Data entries
---
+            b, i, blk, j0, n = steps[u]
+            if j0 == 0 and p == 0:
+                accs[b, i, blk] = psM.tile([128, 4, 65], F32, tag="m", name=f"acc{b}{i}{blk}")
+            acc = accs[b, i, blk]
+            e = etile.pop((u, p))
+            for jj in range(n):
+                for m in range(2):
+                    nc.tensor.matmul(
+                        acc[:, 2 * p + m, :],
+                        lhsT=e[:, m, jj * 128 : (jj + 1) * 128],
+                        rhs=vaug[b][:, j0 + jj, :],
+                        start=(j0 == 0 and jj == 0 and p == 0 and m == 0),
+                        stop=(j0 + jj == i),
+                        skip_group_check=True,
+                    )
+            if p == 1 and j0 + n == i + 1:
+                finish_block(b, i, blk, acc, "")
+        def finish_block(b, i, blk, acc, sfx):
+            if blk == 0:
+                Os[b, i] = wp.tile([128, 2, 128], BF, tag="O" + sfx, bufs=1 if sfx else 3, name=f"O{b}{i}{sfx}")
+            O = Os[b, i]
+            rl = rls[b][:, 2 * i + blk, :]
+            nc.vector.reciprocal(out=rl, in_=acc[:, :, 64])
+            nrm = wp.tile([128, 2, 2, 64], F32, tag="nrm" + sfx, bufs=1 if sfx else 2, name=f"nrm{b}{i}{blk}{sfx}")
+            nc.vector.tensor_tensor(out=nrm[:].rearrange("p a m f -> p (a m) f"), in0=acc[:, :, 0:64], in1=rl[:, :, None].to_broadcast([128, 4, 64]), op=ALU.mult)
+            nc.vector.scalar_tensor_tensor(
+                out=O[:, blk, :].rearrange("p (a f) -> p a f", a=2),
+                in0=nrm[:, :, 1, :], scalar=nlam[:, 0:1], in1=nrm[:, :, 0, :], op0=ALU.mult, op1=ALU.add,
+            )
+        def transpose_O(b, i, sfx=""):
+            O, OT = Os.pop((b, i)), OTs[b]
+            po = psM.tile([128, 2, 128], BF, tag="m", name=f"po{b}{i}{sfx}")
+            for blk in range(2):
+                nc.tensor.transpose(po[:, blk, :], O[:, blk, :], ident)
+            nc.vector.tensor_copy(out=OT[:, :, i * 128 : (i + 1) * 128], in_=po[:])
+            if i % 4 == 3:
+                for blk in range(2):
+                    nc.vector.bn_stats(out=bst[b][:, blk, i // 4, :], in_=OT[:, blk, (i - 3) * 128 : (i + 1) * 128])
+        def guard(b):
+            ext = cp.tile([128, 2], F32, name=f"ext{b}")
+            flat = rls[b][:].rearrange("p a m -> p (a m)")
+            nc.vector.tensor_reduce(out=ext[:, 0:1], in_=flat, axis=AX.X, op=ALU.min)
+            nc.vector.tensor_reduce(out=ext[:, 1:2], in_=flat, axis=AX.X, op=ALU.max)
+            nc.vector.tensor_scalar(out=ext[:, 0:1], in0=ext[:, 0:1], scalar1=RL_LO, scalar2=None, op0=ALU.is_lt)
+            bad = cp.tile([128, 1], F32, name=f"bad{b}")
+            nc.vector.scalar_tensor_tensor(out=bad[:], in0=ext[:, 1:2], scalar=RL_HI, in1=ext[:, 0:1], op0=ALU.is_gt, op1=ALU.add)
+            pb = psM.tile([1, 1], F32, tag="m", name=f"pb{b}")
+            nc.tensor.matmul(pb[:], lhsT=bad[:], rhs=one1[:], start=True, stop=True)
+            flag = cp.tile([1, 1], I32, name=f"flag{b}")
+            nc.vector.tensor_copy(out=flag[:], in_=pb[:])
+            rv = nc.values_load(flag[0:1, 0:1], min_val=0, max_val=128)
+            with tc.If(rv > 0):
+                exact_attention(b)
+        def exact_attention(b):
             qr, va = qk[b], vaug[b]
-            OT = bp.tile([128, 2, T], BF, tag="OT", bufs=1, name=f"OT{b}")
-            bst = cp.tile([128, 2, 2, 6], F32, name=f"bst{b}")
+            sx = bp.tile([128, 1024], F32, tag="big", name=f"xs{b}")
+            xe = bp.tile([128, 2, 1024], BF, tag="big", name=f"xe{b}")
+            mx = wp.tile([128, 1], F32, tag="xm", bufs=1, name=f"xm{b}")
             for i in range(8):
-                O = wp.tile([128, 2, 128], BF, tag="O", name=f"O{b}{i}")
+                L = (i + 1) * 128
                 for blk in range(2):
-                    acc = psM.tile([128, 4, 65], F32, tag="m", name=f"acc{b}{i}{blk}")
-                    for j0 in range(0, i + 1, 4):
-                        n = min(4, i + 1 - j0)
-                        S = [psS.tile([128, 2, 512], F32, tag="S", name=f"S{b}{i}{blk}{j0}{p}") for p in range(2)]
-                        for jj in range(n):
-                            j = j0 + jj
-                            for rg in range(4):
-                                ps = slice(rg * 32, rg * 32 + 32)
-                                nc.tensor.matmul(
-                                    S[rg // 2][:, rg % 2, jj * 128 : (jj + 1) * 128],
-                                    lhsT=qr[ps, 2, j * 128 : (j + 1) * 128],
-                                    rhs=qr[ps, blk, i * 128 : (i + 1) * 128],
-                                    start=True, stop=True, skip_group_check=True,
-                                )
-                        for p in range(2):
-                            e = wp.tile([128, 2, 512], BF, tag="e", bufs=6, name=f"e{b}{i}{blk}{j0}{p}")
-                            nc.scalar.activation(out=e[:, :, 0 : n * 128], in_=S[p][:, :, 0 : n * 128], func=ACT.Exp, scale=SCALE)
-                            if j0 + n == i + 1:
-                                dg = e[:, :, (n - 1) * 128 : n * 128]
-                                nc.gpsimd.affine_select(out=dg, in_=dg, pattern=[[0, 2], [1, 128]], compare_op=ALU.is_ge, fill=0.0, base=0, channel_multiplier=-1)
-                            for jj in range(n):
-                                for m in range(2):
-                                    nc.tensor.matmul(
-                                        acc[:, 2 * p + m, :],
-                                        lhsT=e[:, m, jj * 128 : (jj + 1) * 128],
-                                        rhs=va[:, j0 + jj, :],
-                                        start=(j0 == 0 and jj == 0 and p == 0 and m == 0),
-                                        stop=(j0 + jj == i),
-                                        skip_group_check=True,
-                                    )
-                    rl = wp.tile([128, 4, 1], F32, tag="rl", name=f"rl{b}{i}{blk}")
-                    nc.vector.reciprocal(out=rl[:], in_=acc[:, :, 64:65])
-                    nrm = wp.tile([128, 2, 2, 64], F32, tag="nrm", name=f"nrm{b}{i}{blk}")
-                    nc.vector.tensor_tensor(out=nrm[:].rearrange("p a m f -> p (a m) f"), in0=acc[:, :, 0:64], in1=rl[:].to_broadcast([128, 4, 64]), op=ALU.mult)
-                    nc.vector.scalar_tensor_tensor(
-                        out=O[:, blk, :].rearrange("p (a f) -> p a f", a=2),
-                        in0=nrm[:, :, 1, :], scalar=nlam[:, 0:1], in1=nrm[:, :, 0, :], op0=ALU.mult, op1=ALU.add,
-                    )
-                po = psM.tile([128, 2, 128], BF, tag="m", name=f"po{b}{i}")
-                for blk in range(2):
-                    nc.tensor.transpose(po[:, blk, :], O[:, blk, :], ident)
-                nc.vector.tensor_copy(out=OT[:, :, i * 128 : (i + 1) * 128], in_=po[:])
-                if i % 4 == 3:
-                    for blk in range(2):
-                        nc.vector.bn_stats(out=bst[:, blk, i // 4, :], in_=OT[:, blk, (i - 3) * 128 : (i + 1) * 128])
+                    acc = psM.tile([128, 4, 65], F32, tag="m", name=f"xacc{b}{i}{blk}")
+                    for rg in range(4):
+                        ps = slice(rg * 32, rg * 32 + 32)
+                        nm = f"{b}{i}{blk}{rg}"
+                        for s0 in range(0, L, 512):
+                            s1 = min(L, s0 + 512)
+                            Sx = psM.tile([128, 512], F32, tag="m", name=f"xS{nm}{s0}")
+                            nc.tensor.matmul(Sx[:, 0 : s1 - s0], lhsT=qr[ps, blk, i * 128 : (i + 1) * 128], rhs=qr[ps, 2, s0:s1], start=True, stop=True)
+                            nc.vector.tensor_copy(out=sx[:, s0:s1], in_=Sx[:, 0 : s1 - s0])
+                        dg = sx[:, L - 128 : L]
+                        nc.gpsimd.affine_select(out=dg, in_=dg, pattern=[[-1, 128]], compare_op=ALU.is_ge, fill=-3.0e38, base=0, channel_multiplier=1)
---
» ACTIVITY
Look through the entries above. Extract each line with the word "nlam".

» THE ANSWER
+                in0=nrm[:, :, 1, :], scalar=nlam[:, 0:1], in1=nrm[:, :, 0, :], op0=ALU.mult, op1=ALU.add,
-                        in0=nrm[:, :, 1, :], scalar=nlam[:, 0:1], in1=nrm[:, :, 0, :], op0=ALU.mult, op1=ALU.add,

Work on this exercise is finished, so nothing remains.